Likewise, you might use a trained model to perform multi-class classification and determine whether the following text is a news topic related to "SPORTS", "BUSINESS", "LOCAL", or "ENTERTAINMENT":
{ docs: [{"text_field": "The Blue Jays played their final game in Toronto last night and came out with a win over the Yankees, highlighting just how far the team has come this season."}] } ...
Zero-shot text classification
editThe zero-shot classification task offers the ability to classify text without training a model on a specific set of classes. Instead, you provide the classes when you deploy the model or at inference time. It uses a model trained on a large data set that has gained a general language understanding and asks the model how well the labels you provided fit with your text.
This task enables you to analyze and classify your input text even when you don’t have sufficient training data to train a text classification model.
For example, you might want to perform multi-class classification and determine whether a news topic is related to "SPORTS", "BUSINESS", "LOCAL", or "ENTERTAINMENT". However, in this case the model is not trained specifically for news classification; instead, the possible labels are provided together with the input text at inference time:
{ docs: [{"text_field": "The S&P 500 gained a meager 12 points in the day’s trading. Trade volumes remain consistent with those of the past week while investors await word from the Fed about possible rate increases."}], "inference_config": { "zero_shot_classification": { "labels": ["SPORTS", "BUSINESS", "LOCAL", "ENTERTAINMENT"] } } }
The task returns the following result:
... { "predicted_value": "BUSINESS" ... } ...

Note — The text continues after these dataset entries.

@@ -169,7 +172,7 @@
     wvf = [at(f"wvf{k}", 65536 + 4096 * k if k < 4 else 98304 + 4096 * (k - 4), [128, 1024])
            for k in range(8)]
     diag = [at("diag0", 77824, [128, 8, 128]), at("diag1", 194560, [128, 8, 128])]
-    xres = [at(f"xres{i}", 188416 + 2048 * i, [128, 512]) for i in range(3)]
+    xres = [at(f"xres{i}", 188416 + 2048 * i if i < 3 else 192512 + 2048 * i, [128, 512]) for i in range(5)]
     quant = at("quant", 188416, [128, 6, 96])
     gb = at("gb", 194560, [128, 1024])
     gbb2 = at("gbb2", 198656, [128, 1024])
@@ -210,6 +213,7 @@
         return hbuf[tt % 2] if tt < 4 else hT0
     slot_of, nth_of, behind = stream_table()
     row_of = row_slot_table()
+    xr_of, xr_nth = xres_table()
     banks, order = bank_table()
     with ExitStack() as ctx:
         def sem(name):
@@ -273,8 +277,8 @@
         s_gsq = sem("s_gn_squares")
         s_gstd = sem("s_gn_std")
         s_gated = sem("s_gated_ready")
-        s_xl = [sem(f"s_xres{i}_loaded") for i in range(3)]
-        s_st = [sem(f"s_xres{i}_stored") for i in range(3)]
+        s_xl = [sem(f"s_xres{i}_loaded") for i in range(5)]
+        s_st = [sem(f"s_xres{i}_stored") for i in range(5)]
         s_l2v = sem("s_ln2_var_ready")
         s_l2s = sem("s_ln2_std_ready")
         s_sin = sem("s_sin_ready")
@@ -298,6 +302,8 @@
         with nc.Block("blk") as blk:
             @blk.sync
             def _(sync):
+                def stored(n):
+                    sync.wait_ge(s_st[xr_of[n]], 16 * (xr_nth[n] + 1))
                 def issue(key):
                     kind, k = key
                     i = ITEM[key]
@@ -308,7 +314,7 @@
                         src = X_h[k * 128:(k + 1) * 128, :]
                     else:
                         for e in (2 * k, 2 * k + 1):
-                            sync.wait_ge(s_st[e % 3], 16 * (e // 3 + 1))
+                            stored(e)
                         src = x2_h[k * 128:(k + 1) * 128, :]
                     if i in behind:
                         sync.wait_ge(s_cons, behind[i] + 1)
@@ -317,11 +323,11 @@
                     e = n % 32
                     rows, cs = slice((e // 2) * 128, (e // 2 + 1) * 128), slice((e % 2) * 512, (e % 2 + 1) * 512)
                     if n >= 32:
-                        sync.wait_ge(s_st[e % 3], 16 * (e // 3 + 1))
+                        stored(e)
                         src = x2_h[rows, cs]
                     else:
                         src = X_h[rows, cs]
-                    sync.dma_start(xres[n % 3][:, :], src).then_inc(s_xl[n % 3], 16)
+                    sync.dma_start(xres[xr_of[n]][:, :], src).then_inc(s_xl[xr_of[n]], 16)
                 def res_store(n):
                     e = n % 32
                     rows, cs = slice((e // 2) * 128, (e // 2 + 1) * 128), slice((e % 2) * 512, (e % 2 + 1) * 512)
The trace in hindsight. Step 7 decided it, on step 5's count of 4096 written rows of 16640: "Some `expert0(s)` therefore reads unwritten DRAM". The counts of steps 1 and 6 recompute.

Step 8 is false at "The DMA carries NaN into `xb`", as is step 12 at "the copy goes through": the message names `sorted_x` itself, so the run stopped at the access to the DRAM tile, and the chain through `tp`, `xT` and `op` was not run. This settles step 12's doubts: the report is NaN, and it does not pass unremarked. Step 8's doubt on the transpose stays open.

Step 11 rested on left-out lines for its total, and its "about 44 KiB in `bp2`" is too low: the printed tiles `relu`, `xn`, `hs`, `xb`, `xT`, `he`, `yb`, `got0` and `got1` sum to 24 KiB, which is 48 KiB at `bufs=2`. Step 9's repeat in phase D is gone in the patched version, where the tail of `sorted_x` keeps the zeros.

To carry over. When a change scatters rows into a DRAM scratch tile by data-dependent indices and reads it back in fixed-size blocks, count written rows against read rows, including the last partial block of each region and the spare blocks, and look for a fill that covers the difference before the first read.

You can use the same model to perform inference with different classes, such as:
{ docs: [{"text_field": "Hello support team. I’m writing to inquire about the possibility of sending my broadband router in for repairs. The internet is really slow and the router keeps rebooting! It’s a big problem because I’m in the middle of binge-watching The Mandalorian!"}] "inference_config": { "zero_shot_classification": { "labels": ["urgent", "internet", "phone", "cable", "mobile", "tv"] } } }
The task returns the following result:
... { "predicted_value": ["urgent", "internet", "tv"] ... } ...
Since you can adjust the labels while you perform inference, this type of task is exceptionally flexible. If you are consistently using the same labels, however, it might be better to use a fine-tuned text classification model.